In one embodiment of the invention, the RNA with increased stability comprises in the 5'→3' direction:

(a) 5' untranslated region;

(b) a nucleic acid sequence encoding a peptide or protein;

(c) 3'-untranslated region,

wherein said 5'-untranslated region comprises the sequence Seq Id No:1, and said 3'-untranslated region comprises the sequence Seq Id No:2,

wherein nucleic acid sequences (a) and (b) are active in increasing the translation efficiency and/or stability of a nucleic acid sequence encoding a peptide or protein.

The nucleic acid of the present invention can be used for in vitro synthesis of RNA, which can then be encapsulated in lipid nanoparticles to produce an RNA vaccine.

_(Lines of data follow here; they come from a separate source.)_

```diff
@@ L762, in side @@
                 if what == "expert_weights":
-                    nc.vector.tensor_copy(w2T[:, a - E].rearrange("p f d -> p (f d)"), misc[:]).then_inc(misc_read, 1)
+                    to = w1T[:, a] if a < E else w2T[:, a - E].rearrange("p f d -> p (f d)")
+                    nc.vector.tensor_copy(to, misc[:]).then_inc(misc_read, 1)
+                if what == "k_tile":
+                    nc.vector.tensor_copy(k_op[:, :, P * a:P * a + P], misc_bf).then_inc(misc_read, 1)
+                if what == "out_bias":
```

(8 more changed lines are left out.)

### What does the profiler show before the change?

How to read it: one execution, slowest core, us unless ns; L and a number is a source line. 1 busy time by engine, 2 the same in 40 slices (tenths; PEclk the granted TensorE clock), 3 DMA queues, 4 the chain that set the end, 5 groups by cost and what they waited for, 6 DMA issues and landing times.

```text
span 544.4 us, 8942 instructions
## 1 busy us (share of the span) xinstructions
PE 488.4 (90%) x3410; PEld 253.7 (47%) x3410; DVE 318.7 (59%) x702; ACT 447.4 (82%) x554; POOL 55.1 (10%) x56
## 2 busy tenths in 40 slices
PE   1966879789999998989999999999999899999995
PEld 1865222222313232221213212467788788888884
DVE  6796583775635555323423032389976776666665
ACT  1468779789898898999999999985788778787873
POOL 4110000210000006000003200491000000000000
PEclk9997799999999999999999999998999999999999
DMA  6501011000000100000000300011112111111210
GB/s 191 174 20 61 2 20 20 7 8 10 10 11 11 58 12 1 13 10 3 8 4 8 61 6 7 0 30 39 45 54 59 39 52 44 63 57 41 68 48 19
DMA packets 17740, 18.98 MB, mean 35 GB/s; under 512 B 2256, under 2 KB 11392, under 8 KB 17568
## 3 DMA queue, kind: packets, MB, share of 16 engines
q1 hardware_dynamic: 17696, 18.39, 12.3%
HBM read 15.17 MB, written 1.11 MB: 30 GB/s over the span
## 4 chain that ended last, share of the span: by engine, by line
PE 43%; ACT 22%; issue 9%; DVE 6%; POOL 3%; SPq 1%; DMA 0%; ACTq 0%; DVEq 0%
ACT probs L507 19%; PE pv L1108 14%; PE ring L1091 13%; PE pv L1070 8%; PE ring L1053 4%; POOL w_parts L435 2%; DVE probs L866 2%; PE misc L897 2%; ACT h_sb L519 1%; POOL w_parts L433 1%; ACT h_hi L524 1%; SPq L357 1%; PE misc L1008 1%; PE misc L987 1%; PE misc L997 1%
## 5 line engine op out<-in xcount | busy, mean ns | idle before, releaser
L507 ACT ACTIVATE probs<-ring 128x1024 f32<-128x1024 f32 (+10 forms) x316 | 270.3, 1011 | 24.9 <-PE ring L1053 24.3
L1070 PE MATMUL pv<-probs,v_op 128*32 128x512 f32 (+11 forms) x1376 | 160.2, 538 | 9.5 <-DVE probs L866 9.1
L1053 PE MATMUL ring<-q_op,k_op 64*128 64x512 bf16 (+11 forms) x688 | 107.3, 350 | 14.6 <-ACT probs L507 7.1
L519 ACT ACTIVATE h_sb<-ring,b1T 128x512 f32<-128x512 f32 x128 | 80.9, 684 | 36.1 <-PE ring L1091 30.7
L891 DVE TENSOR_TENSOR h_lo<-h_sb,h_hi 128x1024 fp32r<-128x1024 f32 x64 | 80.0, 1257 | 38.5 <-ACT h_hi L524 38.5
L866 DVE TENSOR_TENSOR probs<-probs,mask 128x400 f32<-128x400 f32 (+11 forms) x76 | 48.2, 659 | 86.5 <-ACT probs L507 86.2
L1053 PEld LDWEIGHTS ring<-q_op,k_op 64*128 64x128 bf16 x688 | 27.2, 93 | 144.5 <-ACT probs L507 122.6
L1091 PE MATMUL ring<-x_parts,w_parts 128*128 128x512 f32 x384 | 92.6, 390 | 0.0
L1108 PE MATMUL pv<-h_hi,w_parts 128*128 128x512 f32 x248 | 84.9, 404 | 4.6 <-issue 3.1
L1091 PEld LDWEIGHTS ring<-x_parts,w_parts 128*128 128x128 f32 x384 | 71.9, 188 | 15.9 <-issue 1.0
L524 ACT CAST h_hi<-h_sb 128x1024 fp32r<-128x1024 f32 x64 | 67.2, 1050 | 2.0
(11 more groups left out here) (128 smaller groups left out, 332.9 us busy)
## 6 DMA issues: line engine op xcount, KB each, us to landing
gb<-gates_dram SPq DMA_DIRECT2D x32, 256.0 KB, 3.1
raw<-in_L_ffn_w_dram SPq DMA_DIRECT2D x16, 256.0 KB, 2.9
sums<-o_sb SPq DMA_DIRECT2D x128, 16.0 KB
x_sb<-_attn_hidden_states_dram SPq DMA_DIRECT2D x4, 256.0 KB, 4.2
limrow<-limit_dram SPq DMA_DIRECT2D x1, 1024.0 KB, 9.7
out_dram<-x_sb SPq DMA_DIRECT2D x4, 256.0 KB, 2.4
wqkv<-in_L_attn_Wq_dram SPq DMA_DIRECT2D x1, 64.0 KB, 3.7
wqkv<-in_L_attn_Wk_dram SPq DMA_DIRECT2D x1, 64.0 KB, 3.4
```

The invention is illustrated by the following graphic materials:

Fig. 1 shows the results of the assessment of the relative bioluminescence of luciferase synthesized from matrix RNAs with different 5'- and 3'-UTR variants in the DC2.4 cell line.

Data are presented as mean ± standard error of the mean. Statistically significant differences are indicated:

compared with ModeRNA mRNA* - p-values <0.05;

compared to BioNTech mRNA # - p-values <0.05;

Legend: Rabb-mtRNR-EMCV - RNA with 5'-UTR containing Seq Id No.: 1 and 3'-UTR containing Seq Id No.: 2; Moderna - RNA containing Seq Id No.: 3 as 5'-UTR and Seq Id No.: 4 as 3'-UTR; Biontech - RNA containing Seq Id No.: 5 as 5'-UTR and Seq Id No.: 6 as 3'-UTR.

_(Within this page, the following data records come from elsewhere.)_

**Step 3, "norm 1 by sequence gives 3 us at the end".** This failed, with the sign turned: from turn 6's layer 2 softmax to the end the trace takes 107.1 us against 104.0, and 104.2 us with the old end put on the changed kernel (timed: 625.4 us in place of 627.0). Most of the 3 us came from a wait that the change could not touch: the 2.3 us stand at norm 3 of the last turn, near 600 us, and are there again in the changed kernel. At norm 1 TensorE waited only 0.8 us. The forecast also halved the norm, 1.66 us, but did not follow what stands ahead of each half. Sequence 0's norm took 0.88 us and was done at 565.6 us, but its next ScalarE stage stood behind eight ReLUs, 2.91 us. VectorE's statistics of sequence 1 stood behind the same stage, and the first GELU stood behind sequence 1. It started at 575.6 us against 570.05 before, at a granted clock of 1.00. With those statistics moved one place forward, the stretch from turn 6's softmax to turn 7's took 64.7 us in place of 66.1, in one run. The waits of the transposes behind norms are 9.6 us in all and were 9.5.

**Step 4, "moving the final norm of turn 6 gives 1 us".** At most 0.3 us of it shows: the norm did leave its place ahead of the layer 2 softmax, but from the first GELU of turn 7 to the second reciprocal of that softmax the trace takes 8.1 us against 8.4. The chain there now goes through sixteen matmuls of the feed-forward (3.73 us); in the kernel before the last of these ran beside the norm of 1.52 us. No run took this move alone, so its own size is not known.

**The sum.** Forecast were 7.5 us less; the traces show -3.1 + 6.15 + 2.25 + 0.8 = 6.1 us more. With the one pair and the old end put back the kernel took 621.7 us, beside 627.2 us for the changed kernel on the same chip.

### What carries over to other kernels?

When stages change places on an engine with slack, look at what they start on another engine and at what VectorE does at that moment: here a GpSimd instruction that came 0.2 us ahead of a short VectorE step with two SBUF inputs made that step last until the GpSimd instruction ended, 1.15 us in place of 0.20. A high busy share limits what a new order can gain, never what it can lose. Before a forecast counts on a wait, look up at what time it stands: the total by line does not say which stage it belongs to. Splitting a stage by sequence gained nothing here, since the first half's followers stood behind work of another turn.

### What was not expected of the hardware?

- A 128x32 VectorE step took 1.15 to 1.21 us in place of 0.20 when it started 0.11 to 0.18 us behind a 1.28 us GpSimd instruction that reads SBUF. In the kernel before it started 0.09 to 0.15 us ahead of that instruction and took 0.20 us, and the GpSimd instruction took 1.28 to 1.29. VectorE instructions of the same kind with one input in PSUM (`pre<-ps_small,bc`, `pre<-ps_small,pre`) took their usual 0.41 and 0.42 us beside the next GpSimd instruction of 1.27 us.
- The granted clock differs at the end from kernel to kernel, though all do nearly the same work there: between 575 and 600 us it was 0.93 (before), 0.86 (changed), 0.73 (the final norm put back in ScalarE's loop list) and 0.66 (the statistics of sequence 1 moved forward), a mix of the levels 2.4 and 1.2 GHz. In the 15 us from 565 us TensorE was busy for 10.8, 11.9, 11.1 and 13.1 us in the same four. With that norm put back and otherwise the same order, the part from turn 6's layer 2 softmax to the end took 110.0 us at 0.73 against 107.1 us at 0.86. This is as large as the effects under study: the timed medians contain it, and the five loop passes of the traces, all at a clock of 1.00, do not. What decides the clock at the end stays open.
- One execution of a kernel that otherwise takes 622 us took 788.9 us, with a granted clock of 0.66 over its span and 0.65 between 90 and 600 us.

Fig. 2 shows the results of the intravital analysis of absolute bioluminescence of luciferase synthesized from mRNAs with different 5'- and 3'-UTR variants in Balb/c mice. Data are presented as mean ± standard error of the mean. Statistically significant differences compared to mRNA with ModeRNA are indicated by: * - p-values <0.05, ** - p-values <0.01, *** - p-values <0.001.

Legend: Rabb-mtRNR-EMCV - RNA with 5'-UTR containing Seq Id No.: 1 and 3'-UTR containing Seq Id No.: 2; Moderna - RNA containing the sequence Seq Id No.: 3 as 5'-UTR and Seq Id No.: 4 as 3'-UTR.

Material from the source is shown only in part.